OPINION ON REHEARING

TAFT, Justice.

We grant appellee’s motion for rehearing, withdraw our opinion of December 14, 1995, and issue this opinion in its stead.

In this appeal, we decide whether the absolute two-year statute of limitations set out in the Texas Medical Liability and Insurance Improvement Act (“article 45901”) bars appellant’s, Margaret Campbell’s, claims for common-law negligence and gross negligence, deceptive trade practices, breach of warranty ajid breach of contract against ap-pellee, the MacGregor Medical Association (“MacGregor”), a professional association duly licensed to do business in the State of Texas as physicians. To answer this question, we must first decide whether a professional association falls within the definition of health care provider in article 4590i, section 1.03(a)(3). This determination will then allow us to decide two further issues: (1) whether the article 4590i statute of limitations bars a negligence claim when the injury was known within two years of its occurrence, but the substandard care was not discovered, and (2) whether article 4590i bars DTPA and contractual claims against MacGregor that are not based on negligence. We affirm in part, reverse in part, and remand.

I. Summary of Facts

On April 26, 1988, Danny Campbell drank some Kool-Aid contaminated with formaldehyde. He instantaneously started vomiting and felt intense pain and a burning sensation in his stomach and throat. His wife, Margaret, picked him up from work and took him [540]*540to the MacGregor Medical Clinic, where they told the clinic personnel that Danny had been poisoned.

After about 45 minutes, he was seen by an internist, Dr. Arnold Berlin. The Kool-Aid was tested and found to contain formaldehyde. Dr. Berlin concluded that Danny had ingested formaldehyde, but assumed he had vomited all of it out of his system. Dr. Berlin did not pump Danny’s stomach, order a test to determine the level of formaldehyde in the blood, or treat him with activated charcoal. He did not call poison control or refer Danny to an emergency room. Dr. Berlin treated Danny with Maalox, advised him to continue to take Maalox if he experienced pain, and told him everything would be okay.

Over the next eight months, Danny’s condition deteriorated. Swallowing was painful, his stomach hurt whenever he ate, and he suffered intermittent episodes of vomiting. The stomach pain continued after he switched to a bland diet, and when the pain became virtually continuous, he consulted another doctor. On March 22,1989, Danny had major surgery on his stomach. Around that time, several doctors suggested that his stomach problems may have been avoided if his stomach had been pumped or he had been fed active charcoal when he originally ingested the formaldehyde.

In July 1989, a portion of Danny’s stomach was removed. The remainder was removed in August 1989. On December 28, 1990, Danny died.

II. Procedural History

MacGregor filed a motion for summary judgment on December 28, 1991, approximately a year after Campbell filed suit against it. The motion was denied on August 18,1993. Campbell’s tenth amended original petition was filed February 7, 1994. MacGregor filed a second motion for summary judgment on April 20,1994.
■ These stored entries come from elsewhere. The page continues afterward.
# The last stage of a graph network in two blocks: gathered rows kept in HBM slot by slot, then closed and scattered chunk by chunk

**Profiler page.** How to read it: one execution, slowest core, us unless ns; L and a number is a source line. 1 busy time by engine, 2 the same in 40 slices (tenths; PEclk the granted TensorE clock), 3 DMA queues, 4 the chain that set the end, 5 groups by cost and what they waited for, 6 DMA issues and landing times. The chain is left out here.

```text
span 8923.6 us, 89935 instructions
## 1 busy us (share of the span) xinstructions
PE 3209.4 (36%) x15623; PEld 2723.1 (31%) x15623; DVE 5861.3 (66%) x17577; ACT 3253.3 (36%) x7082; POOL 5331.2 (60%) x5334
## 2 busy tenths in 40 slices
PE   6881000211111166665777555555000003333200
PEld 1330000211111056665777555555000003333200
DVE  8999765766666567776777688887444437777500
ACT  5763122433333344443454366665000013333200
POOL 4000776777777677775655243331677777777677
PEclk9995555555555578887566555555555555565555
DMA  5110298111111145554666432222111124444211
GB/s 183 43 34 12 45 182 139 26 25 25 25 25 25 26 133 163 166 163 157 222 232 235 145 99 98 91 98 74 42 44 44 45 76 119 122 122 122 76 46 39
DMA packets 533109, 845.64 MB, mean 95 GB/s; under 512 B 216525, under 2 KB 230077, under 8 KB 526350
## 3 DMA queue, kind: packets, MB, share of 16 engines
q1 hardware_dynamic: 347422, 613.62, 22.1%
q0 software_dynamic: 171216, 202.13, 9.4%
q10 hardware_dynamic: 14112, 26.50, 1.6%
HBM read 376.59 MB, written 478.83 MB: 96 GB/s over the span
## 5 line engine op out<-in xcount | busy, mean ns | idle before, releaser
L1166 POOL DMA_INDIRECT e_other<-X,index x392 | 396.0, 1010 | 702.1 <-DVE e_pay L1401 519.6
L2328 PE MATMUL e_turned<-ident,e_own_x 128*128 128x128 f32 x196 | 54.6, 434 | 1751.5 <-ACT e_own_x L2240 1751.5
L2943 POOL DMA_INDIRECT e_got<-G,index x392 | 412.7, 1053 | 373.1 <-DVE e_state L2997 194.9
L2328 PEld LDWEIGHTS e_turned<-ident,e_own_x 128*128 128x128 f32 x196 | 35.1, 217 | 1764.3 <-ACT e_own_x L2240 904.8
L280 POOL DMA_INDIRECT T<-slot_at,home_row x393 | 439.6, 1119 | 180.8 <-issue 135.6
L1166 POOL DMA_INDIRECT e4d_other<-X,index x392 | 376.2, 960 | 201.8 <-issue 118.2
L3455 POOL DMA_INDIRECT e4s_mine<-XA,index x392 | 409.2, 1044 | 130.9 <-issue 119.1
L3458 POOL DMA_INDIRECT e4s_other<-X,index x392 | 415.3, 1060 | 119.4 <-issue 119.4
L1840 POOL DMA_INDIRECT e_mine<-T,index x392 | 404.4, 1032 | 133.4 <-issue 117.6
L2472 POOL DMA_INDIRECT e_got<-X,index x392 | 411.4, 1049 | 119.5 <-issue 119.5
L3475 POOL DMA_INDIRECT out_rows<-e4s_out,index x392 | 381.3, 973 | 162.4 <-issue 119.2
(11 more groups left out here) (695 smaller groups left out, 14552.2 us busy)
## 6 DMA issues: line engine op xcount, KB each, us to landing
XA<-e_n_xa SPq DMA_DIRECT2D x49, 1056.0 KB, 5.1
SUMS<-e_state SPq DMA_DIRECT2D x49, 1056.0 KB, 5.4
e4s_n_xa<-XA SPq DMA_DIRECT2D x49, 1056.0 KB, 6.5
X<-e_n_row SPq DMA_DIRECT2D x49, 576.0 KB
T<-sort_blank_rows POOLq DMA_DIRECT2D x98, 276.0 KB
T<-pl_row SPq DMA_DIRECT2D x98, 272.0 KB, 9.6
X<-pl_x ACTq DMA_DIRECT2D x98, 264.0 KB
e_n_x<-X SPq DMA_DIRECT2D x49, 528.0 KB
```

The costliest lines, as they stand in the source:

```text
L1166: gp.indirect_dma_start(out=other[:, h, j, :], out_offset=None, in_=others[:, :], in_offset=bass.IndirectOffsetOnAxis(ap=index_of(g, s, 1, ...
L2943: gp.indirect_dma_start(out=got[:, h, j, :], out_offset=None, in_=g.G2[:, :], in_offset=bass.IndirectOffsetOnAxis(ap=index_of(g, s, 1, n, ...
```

After soliciting and receiving letters from both parties in late August concerning the issue of whether article 4590i applied, the court granted the second motion on September 2, 1994, without specifying any grounds in the order. On October 27,1994, the court signed an order dismissing the intervention filed by Danny’s former employer and an order of nonsuit of Dr. Berlin.

III. Rules of Statutory Construction

Campbell’s first point of error claims that the trial court erroneously applied the article 4590i statute of limitations in granting summary judgment to MacGregor on Campbell’s negligence claims. The parties disagree as to the proper interpretation of key statutory language.

A. General Rules

Construction of a statute is a matter of law, not fact. Johnson v. City of Fort Worth, 774 S.W.2d 653, 655 (Tex.1989). It is incumbent upon the court to ascertain and advance legislative intent, liberally construing statutes to achieve their purposes and promote justice. Tex.Gov’t Code Ann. §§ 312.005, 312.006 (Vernon 1988). The duty of the court is to construe a statute as written and ascertain the legislature’s intent from the language of the act. Morrison v. Chan, 699 S.W.2d 205,208 (Tex.1985).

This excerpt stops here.